By the time all papers are sorted, old IDs found, and new ones renewed, Nanu asks, “Now tell me what I have missed in the last twelve years?”
It’s late in the night, and the village outside sleeps and wakes. YouTube channels that only small towns know to discover, play on in someone’s ears, sermons or songs whatever feeds their momentary needs. Bela shuts the front gate, she is exhausted.
“That’s a lot to think about Ma,” she tucks the ends of Nanu’s mosquito net and furtively glances at her almost-packed bags at the corner of the room. Tomorrow, Bela will leave.
“Still, tell me what I have missed?” Nanu whines like a little girl.
Bela turns on the dim light in the room, then rushes to get under her own mosquito net, hurriedly tucking all corners so that the buzzing vampires don’t sneak in too fast.
Bela recalls, “Twelve years, let’s see.” She thinks back to 2013 and rewinds the world’s history in her head, the world that she is aware of. Several wars have broken out, a dozen refugee crises. There is artificial intelligence’s persistent take-over, earthquakes, #MeToo, black lives matter, many dead children and wildfires. There was Covid, monkeypox, plane crashes, new monuments erected, some old ones demolished. The dollars and pounds have fluctuated, and the depreciated Bangladeshi Taka is waiting for new faces to be stamped on her chest. A few revolutions and a few shocking revelations, money laundering and people stuck in outer space. Attempted assassinations and some successful ones. And in a more micro-level, Bela’s own retirement, the death of a pet, surviving cancer, celebrations of small and big achievements of her children who live in different countries now.

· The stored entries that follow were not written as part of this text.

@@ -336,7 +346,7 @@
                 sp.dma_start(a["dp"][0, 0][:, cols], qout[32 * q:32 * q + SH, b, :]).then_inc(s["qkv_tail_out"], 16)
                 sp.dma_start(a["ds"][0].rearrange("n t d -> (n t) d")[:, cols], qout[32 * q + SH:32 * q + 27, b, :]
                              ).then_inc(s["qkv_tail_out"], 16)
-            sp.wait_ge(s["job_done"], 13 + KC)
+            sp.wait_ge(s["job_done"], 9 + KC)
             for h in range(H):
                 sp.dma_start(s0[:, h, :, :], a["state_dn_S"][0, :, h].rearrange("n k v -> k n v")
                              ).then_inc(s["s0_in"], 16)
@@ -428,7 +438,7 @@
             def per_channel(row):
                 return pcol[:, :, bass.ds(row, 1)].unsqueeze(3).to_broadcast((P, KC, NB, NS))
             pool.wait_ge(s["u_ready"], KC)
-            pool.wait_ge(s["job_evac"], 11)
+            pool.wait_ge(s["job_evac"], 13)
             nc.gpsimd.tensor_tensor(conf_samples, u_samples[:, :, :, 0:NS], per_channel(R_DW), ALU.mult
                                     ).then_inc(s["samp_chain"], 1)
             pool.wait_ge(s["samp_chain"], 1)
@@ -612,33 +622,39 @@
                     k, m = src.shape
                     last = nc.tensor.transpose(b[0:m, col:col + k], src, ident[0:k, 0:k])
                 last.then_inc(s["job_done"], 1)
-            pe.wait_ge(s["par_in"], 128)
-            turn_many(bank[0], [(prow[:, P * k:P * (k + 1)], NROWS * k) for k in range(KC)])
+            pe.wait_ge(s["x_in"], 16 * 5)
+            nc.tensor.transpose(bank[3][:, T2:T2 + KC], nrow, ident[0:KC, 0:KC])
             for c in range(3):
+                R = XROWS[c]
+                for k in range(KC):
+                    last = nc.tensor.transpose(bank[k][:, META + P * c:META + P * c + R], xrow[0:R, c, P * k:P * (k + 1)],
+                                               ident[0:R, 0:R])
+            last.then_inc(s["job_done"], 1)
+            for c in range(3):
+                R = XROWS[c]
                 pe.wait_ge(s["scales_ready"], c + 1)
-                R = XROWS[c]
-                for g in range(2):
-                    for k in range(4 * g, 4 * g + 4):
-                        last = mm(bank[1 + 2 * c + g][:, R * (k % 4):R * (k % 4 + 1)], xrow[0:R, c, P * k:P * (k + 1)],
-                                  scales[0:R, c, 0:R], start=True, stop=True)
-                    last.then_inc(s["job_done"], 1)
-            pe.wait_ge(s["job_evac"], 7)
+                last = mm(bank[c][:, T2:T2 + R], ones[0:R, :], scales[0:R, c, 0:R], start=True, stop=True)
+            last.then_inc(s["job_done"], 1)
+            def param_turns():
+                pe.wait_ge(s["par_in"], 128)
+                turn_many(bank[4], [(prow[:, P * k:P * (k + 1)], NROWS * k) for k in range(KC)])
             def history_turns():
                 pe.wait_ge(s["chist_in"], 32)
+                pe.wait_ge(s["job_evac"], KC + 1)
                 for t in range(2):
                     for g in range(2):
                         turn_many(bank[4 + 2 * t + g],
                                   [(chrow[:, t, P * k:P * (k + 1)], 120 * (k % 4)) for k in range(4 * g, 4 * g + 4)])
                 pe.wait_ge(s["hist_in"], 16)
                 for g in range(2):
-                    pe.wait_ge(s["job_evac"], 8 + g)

She opens her mouth a few times to answer Nanu. But each time she edits her words. And so goes the night and the rioting mosquito war. Then when she finally prepares a good first sentence to deliver, a digestible dose of a decade to her old and strong mother, Bela notices, Nanu has stopped rocking on her bed, she is not chewing her paan nor ranting. Instead, she is lying sideways, facing the window which trails down to a river that touches the edge of the Sundarbans, where one of the last Bengal tigers takes a few sips of moon-drenched water and tries to howl at the moon then remembers that it is not a wolf but a tiger. Realising so, it retires silently into the lonely forest, thoroughly uninterested in tomorrow and its forthcoming antiques.
In the morning, Bela wakes first and cautiously checks on Nanu, afraid her mother’s night’s sleep was the kind of peaceful which forever closes one’s eyes.
Nanu wakes with a smile on her face. She looks at Bela and grinning with her paan-stained teeth, she tells her daughter that she will make her favourite breakfast, the season’s last bhapa pitha jaggary-coconut and rice flour buns, winter’s final morning calls for a proper goodbye.
Bela watches the spring in her mother’s cadence. Nanu’s long black tresses swing along her back, she grabs a hold of them and makes a loose knot while squinting at the morning light.
Observing the sprightly Nanu, Bela asks, “How old are you, Ma?” This time her question holds awe and suspicion. And while she is certain that Nanu has forgotten her actual age again, Bela now feels uncertain about her own findings, she questions the equation of life.
“Eighty-three of course, and it’s good to be alive,” Nanu confirms Bela’s hunch while turning on the stove. She starts preparing a Bengali winter’s final dish and lets spring tiptoe into her being, once again, without a fight.